In a brief address, published in Psychological Review in 1943, E. L. Thorndike attempts to acknowledge the contributions of William James to psychology. On the  first page of the article, he claims that the contribution is restricted to the Principles of Psychology. Whatever was published after 1890, Thorndike claims, was either a reformulation of what was already contained in the Principles or a contribution to philosophy. He then points out the one exception: The Varieties of Religious Experience (1902).

“Though treasured by all serious students of religion, this dealt with narrow problems of a specialized field. The influence of James on psychology means essentially the influence of the Principles of psychology.” (Thorndike, 1943, p.87)

This judgment is still with us as the dominant view of the contributions of James.

Before starting to discuss your work, let me begin on a more personal note. I’ve been reading “The Intellectual Life”, by Antonin Sertillanges (1920), after a friend recommended it to me. Among other things, I am taken by the conviction and confidence with which Sertillanges writes. When I shared this impression (mixed with a bit of envy) with my friend, he tried to explain to me some of the possible sources of this conviction. In addition to being a Dominican priest, Sertillanges stood within an immense intellectual tradition — with the central figure being Thomas Aquinas — who provided him with a collective narrative in addition to his own personal life history. Laying claim to that tradition was most likely a major source of conviction and confidence.

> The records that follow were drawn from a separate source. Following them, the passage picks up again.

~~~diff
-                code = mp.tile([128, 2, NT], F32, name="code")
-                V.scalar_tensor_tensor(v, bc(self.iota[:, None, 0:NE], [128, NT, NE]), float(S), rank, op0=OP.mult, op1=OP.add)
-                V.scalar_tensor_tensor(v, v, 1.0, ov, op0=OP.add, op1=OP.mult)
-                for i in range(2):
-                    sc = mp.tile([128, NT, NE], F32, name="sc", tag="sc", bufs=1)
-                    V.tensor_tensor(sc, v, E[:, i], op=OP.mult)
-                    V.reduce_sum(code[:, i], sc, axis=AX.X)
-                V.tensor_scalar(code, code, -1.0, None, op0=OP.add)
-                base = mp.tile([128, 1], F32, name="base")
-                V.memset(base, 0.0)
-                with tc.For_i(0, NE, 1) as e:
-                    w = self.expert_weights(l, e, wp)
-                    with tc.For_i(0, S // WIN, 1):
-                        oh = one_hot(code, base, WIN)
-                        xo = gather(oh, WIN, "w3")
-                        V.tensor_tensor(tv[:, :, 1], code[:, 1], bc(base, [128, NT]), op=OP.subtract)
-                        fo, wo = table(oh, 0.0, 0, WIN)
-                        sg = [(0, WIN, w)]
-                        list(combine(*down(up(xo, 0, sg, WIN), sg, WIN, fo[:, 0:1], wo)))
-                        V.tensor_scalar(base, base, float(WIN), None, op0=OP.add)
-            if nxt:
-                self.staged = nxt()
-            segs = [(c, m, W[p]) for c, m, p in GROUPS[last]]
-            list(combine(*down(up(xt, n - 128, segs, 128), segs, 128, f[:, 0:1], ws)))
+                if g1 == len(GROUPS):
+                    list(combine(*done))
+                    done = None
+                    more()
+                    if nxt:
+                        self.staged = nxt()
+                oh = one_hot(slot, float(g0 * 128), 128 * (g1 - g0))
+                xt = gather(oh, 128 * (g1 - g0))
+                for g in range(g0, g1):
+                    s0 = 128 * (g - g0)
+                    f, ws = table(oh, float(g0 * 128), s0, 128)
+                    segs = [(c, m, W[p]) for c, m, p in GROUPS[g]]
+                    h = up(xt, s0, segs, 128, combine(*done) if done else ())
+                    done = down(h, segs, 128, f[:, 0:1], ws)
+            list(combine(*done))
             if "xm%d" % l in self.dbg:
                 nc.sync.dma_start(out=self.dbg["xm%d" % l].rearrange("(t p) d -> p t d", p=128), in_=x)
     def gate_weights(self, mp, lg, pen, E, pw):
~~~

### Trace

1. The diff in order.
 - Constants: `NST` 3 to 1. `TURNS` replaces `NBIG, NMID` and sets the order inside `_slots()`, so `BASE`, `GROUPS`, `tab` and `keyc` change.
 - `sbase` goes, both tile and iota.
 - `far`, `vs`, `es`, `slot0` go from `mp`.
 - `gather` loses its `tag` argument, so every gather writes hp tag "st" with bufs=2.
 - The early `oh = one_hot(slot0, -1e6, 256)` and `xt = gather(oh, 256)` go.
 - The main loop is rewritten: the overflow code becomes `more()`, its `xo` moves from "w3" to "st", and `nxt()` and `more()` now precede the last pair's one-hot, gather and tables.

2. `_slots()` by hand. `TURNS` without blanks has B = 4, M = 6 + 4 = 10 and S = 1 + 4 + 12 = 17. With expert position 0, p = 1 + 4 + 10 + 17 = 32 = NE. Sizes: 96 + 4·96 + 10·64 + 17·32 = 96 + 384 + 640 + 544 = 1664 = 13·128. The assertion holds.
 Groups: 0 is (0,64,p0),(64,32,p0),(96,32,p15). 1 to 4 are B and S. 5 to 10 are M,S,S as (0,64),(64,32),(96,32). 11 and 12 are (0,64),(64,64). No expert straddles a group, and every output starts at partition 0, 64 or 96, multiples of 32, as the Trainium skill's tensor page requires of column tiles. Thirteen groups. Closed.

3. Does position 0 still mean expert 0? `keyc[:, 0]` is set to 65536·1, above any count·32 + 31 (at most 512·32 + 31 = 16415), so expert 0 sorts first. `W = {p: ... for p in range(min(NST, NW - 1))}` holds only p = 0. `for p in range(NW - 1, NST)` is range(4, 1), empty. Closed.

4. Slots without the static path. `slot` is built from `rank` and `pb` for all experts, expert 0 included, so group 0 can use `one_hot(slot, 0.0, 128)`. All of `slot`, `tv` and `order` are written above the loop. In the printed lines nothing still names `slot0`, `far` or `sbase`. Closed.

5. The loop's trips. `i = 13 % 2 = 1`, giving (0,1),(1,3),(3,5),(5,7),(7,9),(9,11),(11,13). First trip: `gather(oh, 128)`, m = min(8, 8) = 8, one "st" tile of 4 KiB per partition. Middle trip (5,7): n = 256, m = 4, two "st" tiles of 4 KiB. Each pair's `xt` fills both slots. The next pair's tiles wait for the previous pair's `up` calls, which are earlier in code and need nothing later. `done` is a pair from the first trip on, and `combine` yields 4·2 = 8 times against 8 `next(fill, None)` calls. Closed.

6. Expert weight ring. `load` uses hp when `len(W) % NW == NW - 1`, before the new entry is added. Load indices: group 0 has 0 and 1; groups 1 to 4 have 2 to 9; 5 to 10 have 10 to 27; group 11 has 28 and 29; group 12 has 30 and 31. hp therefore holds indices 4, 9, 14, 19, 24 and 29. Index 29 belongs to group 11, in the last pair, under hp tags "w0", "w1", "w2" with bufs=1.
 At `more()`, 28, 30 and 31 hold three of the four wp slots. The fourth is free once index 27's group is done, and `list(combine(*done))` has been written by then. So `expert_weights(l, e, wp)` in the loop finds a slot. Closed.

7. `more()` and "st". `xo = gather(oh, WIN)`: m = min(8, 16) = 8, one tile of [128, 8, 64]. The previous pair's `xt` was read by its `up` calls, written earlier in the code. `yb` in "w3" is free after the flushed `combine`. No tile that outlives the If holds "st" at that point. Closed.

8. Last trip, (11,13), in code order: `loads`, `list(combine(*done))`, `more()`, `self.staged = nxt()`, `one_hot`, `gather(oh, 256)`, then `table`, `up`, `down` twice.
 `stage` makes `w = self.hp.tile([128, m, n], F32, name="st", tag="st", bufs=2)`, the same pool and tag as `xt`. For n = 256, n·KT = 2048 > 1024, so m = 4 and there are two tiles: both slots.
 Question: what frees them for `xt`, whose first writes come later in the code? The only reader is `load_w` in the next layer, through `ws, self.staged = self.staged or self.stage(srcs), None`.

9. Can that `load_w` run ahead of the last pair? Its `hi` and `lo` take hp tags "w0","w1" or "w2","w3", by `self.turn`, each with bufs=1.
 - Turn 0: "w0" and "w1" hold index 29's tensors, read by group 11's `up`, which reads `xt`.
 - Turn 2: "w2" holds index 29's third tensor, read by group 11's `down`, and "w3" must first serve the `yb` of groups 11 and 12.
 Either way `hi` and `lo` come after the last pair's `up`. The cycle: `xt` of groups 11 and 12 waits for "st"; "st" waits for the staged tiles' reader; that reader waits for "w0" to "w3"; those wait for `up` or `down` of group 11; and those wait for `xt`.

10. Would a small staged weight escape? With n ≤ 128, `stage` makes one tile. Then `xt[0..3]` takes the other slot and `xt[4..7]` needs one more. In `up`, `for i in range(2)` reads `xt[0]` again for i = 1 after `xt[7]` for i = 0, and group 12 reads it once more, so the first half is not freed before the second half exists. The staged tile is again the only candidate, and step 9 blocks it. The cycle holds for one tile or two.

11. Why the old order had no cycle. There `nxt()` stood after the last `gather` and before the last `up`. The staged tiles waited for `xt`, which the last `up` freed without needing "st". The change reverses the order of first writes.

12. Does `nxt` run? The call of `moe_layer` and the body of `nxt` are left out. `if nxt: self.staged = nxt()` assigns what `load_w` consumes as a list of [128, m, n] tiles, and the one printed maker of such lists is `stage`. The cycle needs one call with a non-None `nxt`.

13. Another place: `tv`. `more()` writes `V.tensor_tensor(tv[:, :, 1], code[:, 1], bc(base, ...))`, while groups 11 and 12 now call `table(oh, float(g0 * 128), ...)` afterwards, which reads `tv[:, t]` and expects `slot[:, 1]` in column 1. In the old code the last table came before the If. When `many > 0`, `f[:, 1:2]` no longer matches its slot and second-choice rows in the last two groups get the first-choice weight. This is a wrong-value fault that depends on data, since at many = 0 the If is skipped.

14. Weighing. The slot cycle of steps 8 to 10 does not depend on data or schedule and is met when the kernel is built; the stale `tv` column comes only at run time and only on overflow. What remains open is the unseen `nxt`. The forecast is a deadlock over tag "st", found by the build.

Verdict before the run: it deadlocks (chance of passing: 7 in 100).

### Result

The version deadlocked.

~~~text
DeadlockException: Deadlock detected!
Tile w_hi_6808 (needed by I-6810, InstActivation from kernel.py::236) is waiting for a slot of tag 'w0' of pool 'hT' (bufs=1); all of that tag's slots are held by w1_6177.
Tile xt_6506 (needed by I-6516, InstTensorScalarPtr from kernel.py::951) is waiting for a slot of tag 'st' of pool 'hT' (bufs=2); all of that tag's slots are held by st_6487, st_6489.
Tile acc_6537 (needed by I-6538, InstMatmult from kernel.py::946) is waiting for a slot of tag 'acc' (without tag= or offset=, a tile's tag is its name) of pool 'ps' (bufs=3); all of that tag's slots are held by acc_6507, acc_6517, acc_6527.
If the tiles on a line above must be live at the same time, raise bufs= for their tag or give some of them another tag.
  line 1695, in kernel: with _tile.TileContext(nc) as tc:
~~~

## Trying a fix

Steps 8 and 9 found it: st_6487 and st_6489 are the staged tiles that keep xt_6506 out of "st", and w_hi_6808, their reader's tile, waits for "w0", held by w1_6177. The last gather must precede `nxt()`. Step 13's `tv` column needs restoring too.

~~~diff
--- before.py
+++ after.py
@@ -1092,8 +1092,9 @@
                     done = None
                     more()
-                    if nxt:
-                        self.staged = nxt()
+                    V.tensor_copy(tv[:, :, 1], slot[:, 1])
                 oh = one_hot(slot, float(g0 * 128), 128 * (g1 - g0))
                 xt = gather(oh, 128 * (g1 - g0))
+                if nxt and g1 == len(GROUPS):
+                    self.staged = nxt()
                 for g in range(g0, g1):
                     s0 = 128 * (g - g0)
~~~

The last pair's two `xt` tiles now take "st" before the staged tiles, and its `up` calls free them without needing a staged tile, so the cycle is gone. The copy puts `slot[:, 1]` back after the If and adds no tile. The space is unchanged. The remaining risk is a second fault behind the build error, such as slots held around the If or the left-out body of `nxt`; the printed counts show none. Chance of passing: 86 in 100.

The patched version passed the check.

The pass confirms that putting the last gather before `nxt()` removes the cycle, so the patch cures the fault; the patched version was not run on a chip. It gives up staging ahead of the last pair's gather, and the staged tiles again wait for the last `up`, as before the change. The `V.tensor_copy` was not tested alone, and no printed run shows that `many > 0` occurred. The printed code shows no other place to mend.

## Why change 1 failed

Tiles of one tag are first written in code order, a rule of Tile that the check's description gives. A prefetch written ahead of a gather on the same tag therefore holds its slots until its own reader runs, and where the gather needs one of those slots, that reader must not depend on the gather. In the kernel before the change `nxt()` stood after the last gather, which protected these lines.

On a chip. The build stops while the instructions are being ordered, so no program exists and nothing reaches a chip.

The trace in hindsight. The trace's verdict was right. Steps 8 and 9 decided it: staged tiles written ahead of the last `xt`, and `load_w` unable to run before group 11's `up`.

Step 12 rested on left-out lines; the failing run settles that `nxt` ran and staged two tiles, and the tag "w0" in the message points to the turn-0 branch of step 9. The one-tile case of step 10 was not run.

When you — reflecting on William James — refer to religious experiences, I think of the role of such collective cultural edifices to which Sertillanges had a clear and strong access. Or perhaps I should say edifices on which he relied and through which he navigated. I’m going to stay with this phrase “cultural edifice” because it opens up useful analogies. A physical edifice, such as the building in which I am at this moment, serves many functions. It can be a frame of reference — I am sitting in my office on the third floor of the building, next to several other Psychology offices. I know where I am, in relation to (and thanks to) the building coordinates. Further, the building is support — the floors under me prevent me from falling down and the ceiling above me protects me from the heavy rain. It can be structure and constraint — the walls prevent me and my colleagues from walking/looking into each others’ offices. Aren’t cultural edifices similar? Don’t they provide a frame of reference, support, structure, and constraint? A cultural edifice is, among other things, a system of propositions. A proposition affords belief, but it also affords support for further beliefs (by implications), similar to how the floor under me supports standing. I think this is in line with your Gibsonian reading of Varieties. What I became aware of while reading your paper is the inevitable consequences of such a cultural edifice in terms of sensory and affective experience, given that these are essential attributes of any experience. Even though those edifices themselves do not possess sensory and affective qualities, they provide support for experiencing such qualities.

While reading, I kept wondering: Should a psychologist sidestep the question of ontology when it comes to the topic of religion? Is it possible to sidestep the question? Categories of experience take their distinctions in part on the basis of our shared inter-subjective reality. Concepts such as paranoia and hallucination can help emphasize this point. And yet, we also cannot refute the sense/reference distinction (Frege). So perhaps religious experience is something we ought to explore in the sense of an experienced event, as opposed to the event itself (reference). Going back to my example of a physical edifice, perhaps it’s more important to discuss how I think of/use the building, how I actualize the potentials in the building (or the potentials that arise from myself and the building), rather than stressing the nature of the building itself.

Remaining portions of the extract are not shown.